Exactly. So, when that is on, I will typically go to another sheet here which called Transactions here. This gives me the overview of all these requests that are being processed. There's a lot of information here, but here in this table, I can see those particular requests. So, here I can see for instance there's a quest for well on-demand app generation; I can see some basic operations here; we have some shared content access and such; but what I will typically start with are these pie chart here, because this shows me the Duration and the Counts for the different operations. So, in particular this one gives me the overall time spent on different endpoints in the system.
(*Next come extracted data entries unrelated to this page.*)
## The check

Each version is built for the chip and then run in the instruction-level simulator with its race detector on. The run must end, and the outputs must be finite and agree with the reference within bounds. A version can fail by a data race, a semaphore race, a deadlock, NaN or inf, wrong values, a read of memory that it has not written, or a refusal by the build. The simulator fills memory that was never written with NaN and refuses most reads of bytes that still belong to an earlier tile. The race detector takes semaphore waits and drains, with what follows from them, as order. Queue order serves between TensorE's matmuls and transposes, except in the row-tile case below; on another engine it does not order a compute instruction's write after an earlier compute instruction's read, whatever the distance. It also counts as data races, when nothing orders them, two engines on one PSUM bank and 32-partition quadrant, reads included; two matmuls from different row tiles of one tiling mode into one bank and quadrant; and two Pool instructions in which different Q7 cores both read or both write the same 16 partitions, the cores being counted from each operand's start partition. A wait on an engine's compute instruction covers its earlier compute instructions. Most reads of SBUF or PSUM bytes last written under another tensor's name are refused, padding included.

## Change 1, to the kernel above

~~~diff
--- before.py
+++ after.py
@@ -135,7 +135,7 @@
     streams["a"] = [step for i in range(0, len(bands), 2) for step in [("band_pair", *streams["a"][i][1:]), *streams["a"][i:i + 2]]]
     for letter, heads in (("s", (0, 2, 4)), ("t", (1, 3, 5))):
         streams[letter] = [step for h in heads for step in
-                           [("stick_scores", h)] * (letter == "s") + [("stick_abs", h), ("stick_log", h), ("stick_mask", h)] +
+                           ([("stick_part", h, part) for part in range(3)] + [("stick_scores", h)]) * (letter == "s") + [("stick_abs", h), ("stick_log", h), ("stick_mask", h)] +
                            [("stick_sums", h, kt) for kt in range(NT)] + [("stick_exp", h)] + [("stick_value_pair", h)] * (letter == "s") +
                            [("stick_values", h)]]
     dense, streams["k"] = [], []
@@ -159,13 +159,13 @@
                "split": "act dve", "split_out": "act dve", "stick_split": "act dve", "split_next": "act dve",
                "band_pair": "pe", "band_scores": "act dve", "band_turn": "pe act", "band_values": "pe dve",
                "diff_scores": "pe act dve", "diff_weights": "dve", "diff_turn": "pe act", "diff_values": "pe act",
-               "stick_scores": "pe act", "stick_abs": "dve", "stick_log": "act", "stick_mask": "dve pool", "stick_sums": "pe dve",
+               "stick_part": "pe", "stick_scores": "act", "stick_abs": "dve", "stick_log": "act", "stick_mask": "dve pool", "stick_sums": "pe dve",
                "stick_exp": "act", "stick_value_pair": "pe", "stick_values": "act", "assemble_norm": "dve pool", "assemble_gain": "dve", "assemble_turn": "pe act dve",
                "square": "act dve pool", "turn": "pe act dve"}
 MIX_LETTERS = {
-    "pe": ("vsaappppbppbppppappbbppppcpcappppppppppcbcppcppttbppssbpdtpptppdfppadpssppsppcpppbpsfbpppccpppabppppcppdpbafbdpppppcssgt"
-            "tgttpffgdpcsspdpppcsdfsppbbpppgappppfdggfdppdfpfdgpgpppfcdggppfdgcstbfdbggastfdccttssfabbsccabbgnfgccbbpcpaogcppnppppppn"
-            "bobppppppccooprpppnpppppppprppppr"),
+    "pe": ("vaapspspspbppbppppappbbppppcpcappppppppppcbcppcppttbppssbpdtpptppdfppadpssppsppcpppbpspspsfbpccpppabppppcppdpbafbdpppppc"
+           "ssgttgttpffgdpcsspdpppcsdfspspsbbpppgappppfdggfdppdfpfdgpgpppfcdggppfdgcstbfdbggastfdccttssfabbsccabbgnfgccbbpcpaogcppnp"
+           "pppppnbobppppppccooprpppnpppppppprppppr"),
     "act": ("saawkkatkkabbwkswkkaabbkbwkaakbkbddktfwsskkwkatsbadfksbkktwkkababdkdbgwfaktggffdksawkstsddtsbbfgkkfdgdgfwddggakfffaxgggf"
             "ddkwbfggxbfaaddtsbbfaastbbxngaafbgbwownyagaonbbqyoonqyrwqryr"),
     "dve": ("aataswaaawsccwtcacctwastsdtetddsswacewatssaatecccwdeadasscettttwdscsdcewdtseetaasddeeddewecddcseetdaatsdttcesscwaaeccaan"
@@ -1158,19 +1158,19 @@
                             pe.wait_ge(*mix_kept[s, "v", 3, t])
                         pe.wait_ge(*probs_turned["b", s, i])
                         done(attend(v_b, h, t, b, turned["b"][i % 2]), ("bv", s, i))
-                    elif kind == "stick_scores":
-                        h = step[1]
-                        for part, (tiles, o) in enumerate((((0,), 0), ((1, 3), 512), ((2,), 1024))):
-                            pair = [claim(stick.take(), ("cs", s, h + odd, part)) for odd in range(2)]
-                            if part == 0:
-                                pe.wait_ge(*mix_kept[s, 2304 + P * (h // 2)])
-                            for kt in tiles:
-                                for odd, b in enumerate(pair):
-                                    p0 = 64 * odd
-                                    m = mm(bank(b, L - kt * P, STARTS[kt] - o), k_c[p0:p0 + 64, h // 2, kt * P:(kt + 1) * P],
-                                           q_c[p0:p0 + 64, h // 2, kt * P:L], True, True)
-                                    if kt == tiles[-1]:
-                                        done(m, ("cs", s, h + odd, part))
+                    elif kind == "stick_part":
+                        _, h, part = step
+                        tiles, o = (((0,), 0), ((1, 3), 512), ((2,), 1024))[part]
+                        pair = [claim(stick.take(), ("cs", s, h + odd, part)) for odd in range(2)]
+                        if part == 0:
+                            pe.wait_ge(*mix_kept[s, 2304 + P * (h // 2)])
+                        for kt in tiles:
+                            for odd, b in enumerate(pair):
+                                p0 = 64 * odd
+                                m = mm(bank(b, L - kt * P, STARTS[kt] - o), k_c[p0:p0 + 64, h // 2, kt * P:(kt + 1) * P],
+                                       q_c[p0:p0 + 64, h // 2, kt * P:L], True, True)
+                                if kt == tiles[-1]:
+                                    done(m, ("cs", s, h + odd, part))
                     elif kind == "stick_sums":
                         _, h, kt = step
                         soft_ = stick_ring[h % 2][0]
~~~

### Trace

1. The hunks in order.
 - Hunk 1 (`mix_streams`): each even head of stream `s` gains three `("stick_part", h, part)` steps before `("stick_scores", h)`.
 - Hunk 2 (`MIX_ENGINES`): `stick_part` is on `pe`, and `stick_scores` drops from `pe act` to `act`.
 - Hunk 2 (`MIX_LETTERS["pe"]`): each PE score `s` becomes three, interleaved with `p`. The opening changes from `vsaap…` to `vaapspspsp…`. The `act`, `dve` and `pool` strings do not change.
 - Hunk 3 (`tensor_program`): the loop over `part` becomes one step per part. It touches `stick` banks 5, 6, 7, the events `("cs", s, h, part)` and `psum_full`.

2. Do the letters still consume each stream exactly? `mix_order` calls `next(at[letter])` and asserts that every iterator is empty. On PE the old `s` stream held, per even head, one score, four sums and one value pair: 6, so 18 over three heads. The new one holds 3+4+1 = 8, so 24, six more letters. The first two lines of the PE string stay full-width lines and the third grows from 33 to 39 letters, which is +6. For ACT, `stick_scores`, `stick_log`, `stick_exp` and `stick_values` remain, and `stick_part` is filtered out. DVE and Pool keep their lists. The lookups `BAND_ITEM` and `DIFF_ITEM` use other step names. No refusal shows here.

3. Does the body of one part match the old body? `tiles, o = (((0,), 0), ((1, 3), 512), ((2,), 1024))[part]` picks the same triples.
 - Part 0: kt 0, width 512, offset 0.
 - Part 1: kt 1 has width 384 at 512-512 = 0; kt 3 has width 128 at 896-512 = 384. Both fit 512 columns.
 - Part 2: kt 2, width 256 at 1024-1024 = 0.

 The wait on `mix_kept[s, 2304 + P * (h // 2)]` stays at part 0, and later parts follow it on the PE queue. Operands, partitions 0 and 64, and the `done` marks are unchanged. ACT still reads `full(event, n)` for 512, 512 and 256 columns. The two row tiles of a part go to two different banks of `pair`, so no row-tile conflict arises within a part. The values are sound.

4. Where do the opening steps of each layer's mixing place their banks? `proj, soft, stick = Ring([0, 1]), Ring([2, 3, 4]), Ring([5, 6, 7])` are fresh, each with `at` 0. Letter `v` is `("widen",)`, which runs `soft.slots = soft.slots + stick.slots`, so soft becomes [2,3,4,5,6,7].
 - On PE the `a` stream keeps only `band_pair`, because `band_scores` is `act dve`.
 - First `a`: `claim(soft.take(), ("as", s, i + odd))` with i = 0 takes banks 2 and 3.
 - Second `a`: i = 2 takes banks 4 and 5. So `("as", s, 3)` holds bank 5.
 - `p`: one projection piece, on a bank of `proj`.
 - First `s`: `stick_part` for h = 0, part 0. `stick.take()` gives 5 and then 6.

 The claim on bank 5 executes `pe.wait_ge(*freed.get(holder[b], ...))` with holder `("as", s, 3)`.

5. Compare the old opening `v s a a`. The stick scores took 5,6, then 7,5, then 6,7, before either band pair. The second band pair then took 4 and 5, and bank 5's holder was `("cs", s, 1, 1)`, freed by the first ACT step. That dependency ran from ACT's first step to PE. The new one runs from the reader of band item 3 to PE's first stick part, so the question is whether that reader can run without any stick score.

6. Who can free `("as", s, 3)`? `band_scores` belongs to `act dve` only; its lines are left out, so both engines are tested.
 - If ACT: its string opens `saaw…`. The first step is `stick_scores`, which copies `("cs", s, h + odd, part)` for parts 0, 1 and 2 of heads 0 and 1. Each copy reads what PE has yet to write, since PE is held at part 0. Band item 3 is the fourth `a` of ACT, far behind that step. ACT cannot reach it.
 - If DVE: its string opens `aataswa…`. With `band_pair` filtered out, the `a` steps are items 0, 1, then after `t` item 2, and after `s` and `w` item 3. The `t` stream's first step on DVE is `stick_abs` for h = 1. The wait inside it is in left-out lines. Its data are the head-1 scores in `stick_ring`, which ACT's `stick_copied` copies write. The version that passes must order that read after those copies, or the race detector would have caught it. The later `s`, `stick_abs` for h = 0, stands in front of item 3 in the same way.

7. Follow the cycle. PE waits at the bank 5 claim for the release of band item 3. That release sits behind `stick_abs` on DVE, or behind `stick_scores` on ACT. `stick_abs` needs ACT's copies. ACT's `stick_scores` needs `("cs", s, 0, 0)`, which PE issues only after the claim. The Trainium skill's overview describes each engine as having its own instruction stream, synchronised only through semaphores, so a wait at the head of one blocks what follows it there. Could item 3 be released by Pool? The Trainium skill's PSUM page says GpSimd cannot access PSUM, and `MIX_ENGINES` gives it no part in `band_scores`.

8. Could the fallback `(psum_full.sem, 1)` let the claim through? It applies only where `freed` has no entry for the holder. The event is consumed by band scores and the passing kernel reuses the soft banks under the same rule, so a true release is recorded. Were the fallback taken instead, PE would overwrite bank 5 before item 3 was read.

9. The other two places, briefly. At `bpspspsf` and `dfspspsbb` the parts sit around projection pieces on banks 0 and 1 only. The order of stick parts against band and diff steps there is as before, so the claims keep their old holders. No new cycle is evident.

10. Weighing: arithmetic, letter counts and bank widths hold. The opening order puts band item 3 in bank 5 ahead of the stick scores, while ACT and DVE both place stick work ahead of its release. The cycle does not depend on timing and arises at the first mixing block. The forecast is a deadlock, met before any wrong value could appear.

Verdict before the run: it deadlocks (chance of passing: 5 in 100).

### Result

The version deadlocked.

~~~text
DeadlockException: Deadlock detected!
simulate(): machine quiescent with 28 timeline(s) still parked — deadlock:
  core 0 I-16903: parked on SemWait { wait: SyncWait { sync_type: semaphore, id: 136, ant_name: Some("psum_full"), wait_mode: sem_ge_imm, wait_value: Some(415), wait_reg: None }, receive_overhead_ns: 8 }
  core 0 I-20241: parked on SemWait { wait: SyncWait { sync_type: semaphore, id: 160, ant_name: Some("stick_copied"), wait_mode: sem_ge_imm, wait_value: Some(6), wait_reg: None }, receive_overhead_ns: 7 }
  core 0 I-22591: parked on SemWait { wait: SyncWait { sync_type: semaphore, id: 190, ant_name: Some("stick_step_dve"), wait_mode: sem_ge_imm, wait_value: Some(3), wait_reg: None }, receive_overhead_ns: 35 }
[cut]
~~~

I see a pretty big piece of the pie there.
Exactly, in some cases this will stand out and it's quite obvious what to start focusing on, because what we see here is an endpoint called QRS/app/hublist/full.
And what does that do?
Yeah, this is used actually together with the second largest with this stream/full; these are the end points being called when you go to the hub.
And that is that the call that's trying to show you a list of apps you have available to you?
Yes, precisely. What happens when you go to the hub is: there is first a request for collecting all the streams you can see; and once we have that list for each stream; we will send one of these HubList/full requests to understand which apps is this user allowed to see in those streams.
So, if you see a big Rest Call here, and this is a pie chart for duration, so this is taking a long time –
Yep.
What would the user be experiencing, just like a spinning wheel?
Yes. When the user goes to the hub, it will take a long long time for it to open the Hub; basically this typically translates into very poor user performance.
I can imagine why this would raise an issue that people might want to get investigated.
Yep. An interesting thing is that if you're already in an app, and you're working in an app; you might not even notice this, because then you are not interacting that much with the Repository; you are working with the Engine Service.
Okay, is there a step further to try and identify exactly what we can do about that?
Yeah. So, now that we know that this is probably related to customers accessing the Hub; I'll typically have a look more detail on these Rest Calls. So, if I just select only these hublist/full Rest Calls; and go back to my table here, now I have this filter. So, that I see only these ones; then I can for instance order them by time spent on the individual calls, see if I sort on duration here
Whooh! 38 minutes!
Exactly. So, this is a rest call that took 38 minutes to compute, and that is probably due to the system being in a very high load environment. So, it took a long time to to get to a point where it could actually produce a result. But I can also get some insight into for instance how big is the response being sent.
What's the unit there? Is that this is bytes?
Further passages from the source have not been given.